Exercise details:
Below are entries. Reproduce exactly the lines between the line holding "- Pool in the" and the line holding "2. Constants. N", inclusive, and only those.

[Stored data]
* * * * * * * * *

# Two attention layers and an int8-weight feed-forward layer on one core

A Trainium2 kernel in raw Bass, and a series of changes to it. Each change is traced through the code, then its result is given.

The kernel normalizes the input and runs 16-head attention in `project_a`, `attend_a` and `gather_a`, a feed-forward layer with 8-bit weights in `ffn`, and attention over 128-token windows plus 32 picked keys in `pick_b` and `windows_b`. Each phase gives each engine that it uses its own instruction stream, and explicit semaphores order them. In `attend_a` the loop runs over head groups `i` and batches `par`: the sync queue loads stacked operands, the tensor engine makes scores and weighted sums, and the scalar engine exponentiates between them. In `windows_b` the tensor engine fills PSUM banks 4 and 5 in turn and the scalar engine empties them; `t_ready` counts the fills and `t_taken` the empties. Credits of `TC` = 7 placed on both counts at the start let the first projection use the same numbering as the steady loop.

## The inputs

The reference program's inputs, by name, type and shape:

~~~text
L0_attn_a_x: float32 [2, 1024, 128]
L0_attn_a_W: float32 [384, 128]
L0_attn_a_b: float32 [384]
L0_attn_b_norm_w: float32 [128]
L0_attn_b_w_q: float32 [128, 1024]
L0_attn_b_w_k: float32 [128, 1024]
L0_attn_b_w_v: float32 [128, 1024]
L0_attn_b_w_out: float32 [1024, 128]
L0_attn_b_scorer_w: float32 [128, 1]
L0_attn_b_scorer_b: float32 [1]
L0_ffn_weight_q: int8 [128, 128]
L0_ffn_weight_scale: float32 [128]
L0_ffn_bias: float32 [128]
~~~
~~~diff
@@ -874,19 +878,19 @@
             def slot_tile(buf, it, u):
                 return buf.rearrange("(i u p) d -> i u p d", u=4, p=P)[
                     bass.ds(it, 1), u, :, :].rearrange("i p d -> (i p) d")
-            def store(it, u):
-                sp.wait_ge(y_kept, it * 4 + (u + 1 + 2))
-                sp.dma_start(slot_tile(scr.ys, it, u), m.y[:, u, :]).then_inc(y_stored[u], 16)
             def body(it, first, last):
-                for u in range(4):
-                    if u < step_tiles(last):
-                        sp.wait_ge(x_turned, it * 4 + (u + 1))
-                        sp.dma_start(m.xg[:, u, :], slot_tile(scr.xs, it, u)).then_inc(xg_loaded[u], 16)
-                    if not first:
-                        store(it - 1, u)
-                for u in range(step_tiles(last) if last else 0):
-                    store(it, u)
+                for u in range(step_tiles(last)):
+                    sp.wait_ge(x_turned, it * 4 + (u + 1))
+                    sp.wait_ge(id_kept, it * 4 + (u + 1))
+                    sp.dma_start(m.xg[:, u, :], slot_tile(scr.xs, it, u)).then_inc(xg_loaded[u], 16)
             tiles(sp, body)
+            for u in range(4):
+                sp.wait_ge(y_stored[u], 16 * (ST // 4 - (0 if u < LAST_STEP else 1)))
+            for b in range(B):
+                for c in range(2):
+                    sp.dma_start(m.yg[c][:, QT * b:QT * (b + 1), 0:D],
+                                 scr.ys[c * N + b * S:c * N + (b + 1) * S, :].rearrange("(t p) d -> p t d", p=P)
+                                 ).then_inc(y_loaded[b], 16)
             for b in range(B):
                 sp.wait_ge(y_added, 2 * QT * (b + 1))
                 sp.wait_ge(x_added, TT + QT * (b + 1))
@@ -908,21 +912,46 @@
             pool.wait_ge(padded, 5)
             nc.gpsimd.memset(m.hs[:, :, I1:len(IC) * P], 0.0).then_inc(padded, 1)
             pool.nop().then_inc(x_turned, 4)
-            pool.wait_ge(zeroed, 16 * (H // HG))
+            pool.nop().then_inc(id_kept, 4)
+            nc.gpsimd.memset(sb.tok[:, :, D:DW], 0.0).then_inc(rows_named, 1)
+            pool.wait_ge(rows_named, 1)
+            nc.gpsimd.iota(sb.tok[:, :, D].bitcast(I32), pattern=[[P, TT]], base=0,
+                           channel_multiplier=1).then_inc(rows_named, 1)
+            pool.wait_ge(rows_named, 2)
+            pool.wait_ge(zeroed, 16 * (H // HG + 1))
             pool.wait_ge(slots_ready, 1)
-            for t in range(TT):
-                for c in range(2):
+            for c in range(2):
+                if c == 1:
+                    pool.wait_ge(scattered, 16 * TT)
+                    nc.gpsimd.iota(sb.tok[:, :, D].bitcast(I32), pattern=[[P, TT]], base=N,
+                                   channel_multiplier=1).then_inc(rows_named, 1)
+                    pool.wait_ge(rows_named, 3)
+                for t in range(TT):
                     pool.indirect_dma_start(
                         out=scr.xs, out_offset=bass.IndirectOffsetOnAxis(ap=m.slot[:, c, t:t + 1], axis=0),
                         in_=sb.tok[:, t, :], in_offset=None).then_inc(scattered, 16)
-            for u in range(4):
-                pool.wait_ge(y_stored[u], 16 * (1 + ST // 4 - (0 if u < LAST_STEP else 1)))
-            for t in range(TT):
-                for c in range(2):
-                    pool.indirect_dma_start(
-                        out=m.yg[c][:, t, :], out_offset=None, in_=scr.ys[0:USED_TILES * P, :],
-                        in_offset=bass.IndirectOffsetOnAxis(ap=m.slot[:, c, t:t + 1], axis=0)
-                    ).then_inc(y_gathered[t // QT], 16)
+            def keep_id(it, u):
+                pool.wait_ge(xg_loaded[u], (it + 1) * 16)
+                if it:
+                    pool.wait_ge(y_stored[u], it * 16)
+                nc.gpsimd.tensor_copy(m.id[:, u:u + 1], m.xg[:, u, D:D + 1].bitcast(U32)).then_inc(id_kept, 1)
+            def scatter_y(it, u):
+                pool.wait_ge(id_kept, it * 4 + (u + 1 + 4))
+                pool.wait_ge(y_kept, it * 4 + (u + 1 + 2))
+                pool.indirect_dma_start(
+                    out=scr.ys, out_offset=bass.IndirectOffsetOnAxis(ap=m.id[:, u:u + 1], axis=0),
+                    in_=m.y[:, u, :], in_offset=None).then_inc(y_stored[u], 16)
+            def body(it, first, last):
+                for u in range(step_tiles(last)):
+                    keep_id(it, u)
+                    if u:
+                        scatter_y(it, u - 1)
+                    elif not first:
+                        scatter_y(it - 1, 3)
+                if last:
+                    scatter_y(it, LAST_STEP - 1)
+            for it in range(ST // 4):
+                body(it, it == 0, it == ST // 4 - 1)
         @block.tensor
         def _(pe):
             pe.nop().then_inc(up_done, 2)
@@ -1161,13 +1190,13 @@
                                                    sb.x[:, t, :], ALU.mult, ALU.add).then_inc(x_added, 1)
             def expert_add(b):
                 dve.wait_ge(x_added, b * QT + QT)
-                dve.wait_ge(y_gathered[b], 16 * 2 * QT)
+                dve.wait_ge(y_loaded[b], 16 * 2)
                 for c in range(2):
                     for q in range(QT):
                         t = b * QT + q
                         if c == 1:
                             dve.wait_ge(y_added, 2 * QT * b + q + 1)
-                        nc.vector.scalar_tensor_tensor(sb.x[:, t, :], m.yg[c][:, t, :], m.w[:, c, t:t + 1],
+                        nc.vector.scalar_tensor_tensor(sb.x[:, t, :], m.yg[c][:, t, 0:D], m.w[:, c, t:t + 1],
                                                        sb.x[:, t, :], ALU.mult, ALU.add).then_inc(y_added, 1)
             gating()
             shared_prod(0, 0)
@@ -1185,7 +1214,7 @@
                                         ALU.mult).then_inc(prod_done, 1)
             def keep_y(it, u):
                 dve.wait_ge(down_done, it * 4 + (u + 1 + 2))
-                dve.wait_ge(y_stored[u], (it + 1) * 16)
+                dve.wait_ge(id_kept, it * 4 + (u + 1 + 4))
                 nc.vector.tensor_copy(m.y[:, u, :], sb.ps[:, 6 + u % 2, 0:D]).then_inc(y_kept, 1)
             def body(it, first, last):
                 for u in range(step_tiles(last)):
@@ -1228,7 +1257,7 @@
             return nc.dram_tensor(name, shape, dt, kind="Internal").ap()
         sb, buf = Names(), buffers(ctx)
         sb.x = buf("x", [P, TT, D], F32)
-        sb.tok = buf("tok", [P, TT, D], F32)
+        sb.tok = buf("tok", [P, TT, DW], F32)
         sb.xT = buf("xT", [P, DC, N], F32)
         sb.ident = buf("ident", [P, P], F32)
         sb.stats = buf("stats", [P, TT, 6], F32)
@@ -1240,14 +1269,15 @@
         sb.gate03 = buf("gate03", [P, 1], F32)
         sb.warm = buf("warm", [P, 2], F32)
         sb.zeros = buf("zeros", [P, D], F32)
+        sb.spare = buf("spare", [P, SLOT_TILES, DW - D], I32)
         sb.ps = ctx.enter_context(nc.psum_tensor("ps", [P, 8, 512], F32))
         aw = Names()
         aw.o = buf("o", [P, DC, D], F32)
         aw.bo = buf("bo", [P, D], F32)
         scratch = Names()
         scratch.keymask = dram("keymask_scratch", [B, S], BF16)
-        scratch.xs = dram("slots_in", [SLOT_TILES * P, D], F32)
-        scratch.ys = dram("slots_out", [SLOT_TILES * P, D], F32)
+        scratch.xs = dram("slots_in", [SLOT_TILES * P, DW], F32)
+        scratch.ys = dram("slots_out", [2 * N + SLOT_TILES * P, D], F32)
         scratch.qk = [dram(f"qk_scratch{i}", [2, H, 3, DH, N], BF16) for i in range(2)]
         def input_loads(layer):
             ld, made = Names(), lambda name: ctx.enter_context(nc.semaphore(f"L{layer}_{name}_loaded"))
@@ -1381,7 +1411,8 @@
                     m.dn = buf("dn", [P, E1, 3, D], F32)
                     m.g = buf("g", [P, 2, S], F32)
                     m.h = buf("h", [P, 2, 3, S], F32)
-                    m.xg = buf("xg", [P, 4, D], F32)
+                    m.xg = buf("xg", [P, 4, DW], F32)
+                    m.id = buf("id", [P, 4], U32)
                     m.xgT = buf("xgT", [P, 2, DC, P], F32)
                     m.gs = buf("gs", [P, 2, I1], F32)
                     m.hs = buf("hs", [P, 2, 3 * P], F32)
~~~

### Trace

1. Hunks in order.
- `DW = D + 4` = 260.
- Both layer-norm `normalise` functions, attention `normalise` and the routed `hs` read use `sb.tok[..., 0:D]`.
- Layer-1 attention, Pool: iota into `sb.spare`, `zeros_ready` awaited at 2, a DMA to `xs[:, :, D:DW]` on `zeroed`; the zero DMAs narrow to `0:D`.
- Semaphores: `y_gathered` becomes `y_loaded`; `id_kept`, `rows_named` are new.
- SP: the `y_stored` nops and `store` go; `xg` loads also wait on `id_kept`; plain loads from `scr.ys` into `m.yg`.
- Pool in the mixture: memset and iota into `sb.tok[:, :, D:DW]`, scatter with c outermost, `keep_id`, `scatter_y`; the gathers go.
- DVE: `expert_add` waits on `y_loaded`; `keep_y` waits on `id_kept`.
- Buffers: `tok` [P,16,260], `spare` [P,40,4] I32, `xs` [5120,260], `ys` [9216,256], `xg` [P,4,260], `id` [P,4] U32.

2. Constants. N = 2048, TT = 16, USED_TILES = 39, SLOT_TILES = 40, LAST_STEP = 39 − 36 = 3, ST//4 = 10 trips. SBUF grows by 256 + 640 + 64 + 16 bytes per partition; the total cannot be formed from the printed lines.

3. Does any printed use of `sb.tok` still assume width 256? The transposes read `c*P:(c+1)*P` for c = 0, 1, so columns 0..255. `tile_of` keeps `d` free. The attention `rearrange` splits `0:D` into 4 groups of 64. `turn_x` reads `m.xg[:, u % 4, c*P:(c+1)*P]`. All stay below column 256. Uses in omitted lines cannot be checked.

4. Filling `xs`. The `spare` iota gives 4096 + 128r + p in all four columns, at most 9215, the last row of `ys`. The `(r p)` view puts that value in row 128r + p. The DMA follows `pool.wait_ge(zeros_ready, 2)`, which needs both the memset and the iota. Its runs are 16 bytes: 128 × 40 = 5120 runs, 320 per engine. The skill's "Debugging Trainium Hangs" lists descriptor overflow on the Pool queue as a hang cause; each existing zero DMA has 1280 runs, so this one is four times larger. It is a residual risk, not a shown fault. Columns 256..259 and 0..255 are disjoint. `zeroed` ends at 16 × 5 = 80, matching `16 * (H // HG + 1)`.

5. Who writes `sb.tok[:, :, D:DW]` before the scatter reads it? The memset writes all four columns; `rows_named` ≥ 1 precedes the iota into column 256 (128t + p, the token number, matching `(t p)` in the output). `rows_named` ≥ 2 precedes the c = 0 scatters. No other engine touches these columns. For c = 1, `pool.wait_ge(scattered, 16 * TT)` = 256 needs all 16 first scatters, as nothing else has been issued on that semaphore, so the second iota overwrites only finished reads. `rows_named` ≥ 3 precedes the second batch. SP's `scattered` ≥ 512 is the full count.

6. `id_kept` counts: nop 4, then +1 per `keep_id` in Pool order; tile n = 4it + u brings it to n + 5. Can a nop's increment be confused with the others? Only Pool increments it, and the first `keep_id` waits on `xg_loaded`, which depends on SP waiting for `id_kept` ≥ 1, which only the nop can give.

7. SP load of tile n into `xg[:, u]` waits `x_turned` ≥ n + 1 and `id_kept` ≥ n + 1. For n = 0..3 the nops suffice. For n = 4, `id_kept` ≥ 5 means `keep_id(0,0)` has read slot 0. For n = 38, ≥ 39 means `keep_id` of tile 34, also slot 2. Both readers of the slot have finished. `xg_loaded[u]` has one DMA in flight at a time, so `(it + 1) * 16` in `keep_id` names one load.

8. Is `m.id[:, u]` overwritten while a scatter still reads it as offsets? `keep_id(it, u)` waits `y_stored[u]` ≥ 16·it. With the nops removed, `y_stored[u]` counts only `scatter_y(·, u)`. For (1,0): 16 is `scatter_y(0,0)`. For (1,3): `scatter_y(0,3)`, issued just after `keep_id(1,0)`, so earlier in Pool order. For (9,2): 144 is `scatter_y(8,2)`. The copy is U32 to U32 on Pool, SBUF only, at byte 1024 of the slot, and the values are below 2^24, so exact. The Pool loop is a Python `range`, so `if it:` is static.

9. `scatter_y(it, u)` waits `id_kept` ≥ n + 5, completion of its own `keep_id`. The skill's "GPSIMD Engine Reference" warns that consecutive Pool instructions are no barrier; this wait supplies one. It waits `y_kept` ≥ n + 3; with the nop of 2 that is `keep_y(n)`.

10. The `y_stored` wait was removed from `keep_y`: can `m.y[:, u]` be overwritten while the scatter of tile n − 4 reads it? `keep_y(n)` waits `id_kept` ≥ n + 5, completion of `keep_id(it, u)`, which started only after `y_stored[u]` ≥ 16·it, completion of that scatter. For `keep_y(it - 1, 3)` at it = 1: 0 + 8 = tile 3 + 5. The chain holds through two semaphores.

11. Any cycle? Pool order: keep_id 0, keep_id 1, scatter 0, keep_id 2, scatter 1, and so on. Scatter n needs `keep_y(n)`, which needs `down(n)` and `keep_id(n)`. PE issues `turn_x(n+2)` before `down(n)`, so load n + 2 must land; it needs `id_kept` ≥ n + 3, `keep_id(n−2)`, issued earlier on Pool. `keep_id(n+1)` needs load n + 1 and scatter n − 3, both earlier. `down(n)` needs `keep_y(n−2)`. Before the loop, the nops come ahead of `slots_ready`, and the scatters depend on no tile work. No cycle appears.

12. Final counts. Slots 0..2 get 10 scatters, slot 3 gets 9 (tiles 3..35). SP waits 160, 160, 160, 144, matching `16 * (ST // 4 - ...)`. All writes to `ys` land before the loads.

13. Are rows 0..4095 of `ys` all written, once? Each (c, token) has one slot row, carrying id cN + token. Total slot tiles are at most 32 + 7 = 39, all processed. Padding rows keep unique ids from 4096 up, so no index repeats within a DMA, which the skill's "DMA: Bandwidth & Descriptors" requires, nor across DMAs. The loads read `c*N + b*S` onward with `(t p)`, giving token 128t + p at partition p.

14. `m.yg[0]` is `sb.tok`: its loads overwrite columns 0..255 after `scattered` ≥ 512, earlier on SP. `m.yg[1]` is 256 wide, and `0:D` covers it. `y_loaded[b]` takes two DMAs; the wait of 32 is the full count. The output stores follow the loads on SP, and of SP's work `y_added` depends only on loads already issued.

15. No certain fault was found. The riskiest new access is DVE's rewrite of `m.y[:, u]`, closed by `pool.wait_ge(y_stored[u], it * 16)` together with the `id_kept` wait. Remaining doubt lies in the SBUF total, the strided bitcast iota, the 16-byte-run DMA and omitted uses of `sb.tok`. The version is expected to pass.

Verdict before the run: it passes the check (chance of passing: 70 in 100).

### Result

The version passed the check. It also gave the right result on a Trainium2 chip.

* * * * * * * * *

Solution to this problem:
- Pool in the mixture: memset and iota into `sb.tok[:, :, D:DW]`, scatter with c outermost, `keep_id`, `scatter_y`; the gathers go.
- DVE: `expert_add` waits on `y_loaded`; `keep_y` waits on `id_kept`.
- Buffers: `tok` [P,16,260], `spare` [P,40,4] I32, `xs` [5120,260], `ys` [9216,256], `xg` [P,4,260], `id` [P,4] U32.

2. Constants. N = 2048, TT = 16, USED_TILES = 39, SLOT_TILES = 40, LAST_STEP = 39 − 36 = 3, ST//4 = 10 trips. SBUF grows by 256 + 640 + 64 + 16 bytes per partition; the total cannot be formed from the printed lines.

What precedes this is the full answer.